Катерина не знала, что Ромка был женат, вообще после отъезда, захваченная вихрем новой жизни, как-то не вспоминала никого из своего детства, смотрела только вперед.

– А жена?

– Сбежала после рождения дочки.

– А Снежанка?

– Сестра его? Так в тюрьме отсидела за убийство, потом спилась, скурвилась, уехала куда-то, неизвестно, что с ней.

– За убийство?

– Ну да. Отец за бутылку стал ее, малолетнюю, мужикам предлагать. Ромка ее долго защищал, а тогда не было его рядом, Снежанка сама за себя постояла: лопата под рукой оказалась, она ее взяла и дала по башке этому шабашнику, к которому отец ее привел. Полный срок отсидела.

– Какой кошмар! – закрыла лицо грязными руками Катерина. Снежанку помнила тоненькой девочкой с белыми волосами под стать своему имени.

– А дочку рядом похоронили, у него под боком. Я вот все никак имя не набью, думаю, завтра-завтра, а уже больше года прошло – эх, стыдобище!

– Я побуду с ним еще немного, потом к папе пойду.

– Побудь, конечно, раз душа просит.

***

– Активисты остаются на оформление стенда! – объявила заглянувшая в класс классная руководительница Ольга Александровна.

– Ууууу! – заныли в один голос активисты, в число которых входила и Катька

– Никаких отговорок! Быстро нарисуете и домой! Плакаты и остальное в шкафу! Приду, проверю! – Ольга Александровна исчезла так же внезапно, как и появилась.

Вообще-то Катьке очень нравилось оформлять стенды, фантазия у нее была бескрайняя и творческий процесс увлекал невероятно, и потом все время тянуло взглянуть на результат своей работы со стороны, полюбоваться собой, послушать похвалу, тем не менее она поддавалась общей тенденции демонстрировать нежелание заниматься общественными поручениями и скулила наравне со всеми, обдумывая, однако, что же такое-эдакое нарисовать.
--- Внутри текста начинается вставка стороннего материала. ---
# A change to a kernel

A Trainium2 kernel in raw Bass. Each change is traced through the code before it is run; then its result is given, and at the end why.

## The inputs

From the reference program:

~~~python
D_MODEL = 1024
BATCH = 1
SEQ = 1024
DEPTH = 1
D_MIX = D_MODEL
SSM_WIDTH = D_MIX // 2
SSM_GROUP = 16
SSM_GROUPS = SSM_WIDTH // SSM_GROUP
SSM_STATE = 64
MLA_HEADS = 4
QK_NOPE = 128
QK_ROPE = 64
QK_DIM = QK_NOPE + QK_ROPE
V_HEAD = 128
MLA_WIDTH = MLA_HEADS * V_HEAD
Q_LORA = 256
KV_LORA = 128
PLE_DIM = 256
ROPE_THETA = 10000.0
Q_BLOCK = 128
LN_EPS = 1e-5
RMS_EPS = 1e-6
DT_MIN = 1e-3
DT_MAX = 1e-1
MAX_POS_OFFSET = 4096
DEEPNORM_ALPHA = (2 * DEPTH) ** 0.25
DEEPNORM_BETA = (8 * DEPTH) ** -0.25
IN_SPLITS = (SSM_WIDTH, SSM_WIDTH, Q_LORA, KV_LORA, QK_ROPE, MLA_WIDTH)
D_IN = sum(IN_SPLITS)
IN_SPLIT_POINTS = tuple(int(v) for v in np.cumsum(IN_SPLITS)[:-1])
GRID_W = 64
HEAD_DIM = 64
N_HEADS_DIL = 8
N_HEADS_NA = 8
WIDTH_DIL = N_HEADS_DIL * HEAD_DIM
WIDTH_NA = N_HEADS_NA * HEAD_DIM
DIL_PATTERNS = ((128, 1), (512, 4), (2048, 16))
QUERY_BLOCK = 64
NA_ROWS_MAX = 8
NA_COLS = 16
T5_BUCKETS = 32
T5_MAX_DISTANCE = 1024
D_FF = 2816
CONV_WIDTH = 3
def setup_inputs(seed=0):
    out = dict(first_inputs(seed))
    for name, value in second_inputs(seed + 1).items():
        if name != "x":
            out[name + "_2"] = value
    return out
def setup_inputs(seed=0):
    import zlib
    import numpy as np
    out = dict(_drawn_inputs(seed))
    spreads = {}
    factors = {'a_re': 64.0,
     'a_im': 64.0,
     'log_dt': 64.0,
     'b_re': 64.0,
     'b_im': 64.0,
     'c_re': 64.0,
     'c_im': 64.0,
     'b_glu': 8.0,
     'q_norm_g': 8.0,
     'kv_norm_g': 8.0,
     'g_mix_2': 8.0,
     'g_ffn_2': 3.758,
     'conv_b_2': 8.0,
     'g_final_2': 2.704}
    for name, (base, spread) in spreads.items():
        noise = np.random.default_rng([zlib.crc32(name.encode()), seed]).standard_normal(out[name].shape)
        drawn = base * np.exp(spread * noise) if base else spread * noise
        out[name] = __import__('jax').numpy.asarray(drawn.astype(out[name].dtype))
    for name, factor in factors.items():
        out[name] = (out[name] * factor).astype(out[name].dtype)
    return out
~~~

К концу урока, когда четверо активистов уже заканчивали свои художества, в класс вошли Ольга Александровна и тетя Оля с тетей Эльвирой из родительского комитета.
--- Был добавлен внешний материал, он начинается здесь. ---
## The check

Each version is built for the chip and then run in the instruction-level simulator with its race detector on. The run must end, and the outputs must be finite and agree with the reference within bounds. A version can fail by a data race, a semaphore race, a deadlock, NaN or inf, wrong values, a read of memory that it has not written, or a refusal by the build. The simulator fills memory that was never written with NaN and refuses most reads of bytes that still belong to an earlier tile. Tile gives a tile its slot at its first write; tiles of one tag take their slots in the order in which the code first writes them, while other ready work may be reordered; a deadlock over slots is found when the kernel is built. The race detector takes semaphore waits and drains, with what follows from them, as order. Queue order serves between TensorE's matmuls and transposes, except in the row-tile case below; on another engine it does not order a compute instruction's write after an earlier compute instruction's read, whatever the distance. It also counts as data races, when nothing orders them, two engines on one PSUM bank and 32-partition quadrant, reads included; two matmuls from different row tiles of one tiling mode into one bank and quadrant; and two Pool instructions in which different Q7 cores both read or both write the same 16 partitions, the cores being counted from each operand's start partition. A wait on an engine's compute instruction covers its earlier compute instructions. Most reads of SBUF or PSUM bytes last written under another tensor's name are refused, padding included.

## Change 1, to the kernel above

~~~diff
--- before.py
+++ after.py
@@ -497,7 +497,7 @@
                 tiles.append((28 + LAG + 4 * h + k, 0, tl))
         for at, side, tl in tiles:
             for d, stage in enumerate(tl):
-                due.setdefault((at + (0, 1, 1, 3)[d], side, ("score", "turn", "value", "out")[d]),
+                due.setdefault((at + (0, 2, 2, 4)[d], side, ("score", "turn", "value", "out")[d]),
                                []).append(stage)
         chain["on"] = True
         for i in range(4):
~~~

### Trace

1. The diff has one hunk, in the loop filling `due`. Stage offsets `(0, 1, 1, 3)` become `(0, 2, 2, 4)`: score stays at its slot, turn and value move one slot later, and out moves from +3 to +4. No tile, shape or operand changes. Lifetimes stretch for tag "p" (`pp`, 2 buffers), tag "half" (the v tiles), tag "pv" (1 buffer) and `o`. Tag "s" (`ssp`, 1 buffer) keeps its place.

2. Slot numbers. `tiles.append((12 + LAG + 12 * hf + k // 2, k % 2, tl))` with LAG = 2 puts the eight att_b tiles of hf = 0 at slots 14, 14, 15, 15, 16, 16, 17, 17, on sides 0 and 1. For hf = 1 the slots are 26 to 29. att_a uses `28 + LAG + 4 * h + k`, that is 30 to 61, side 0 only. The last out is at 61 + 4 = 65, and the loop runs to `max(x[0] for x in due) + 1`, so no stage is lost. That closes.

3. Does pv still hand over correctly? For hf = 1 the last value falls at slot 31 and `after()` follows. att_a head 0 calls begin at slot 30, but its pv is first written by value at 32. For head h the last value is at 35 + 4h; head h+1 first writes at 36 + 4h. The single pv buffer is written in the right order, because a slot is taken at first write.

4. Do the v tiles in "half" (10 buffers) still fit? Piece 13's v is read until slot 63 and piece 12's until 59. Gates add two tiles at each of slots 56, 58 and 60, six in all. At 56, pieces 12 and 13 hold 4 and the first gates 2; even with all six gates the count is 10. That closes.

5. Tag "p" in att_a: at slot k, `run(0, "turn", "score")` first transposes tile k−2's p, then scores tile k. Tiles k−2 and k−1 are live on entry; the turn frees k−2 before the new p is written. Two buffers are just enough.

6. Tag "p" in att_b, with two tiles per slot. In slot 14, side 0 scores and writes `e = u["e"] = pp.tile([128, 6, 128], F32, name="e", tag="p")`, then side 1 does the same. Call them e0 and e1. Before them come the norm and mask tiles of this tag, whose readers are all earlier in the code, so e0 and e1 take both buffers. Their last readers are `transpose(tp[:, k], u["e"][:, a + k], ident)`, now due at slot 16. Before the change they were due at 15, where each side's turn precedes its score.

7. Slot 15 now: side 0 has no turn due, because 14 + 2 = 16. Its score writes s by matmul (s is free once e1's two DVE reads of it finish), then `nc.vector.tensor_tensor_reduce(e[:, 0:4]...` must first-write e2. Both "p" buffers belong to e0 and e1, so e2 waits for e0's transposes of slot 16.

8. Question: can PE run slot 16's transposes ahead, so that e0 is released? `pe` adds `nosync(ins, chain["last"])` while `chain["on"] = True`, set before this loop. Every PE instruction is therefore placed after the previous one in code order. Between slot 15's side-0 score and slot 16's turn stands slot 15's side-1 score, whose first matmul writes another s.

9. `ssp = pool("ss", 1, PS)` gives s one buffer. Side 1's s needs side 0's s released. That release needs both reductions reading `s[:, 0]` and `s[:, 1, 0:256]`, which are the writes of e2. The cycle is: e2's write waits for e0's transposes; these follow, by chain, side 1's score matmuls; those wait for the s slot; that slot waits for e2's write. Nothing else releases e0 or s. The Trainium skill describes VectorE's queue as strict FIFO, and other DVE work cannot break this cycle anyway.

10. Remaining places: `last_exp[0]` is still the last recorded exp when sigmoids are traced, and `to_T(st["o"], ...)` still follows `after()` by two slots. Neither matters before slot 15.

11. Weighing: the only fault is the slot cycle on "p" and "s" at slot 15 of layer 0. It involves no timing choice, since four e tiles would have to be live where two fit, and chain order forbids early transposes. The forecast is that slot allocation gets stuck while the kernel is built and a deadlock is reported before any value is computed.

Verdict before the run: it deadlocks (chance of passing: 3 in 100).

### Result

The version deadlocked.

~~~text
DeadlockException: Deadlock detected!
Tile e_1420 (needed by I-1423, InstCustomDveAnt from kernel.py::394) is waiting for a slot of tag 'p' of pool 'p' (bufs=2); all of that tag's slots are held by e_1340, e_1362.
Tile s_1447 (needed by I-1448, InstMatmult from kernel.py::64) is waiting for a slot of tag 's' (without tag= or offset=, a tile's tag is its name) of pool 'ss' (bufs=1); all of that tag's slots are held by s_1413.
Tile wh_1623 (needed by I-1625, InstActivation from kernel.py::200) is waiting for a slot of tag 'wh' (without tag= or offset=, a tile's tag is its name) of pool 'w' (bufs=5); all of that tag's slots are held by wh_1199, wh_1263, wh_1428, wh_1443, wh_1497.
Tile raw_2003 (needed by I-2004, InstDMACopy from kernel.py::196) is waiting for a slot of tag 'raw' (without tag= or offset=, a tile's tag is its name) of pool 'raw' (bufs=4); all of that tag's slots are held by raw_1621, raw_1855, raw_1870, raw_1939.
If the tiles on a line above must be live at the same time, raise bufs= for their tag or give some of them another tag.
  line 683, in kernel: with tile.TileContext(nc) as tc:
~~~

– Верите, сердце разрывается, а что делать, не знаю! – тихонько говорила Ольга Александровна. – Что Татьяна Ивановна, что Ромка – все синие! Изверг, садист, а не человек!

– Может, в полицию написать?

– Да уж писали! Потом еще злее бьет!

– Лишить его родительских прав!

– Он лишен! Пьяница, судимый, не работает! Они сколько лет уже разведены, а что толку? Живут-то в одном доме. Нажрется и лезет к ним, зверь из него прет! Вчера проспался, я пошла к ним, говорю ему: «Виктор, Виктор, как тебе не стыдно! Я же тебя мальчишкой знала, в футбол играл, трактористом хотел быть и что, в кого превратился?» Он мне: «В батю»

– Вы его учили?

– Да. Так же, как он сейчас Ромку лупит, его отец лупил. Даже больше! Тот еще алкаш и зверь был. Нет, никуда не деться детям из таких семей, только повторять путь родителей! – горько вздохнула Ольга Александровна. – Замордовал мальчишку!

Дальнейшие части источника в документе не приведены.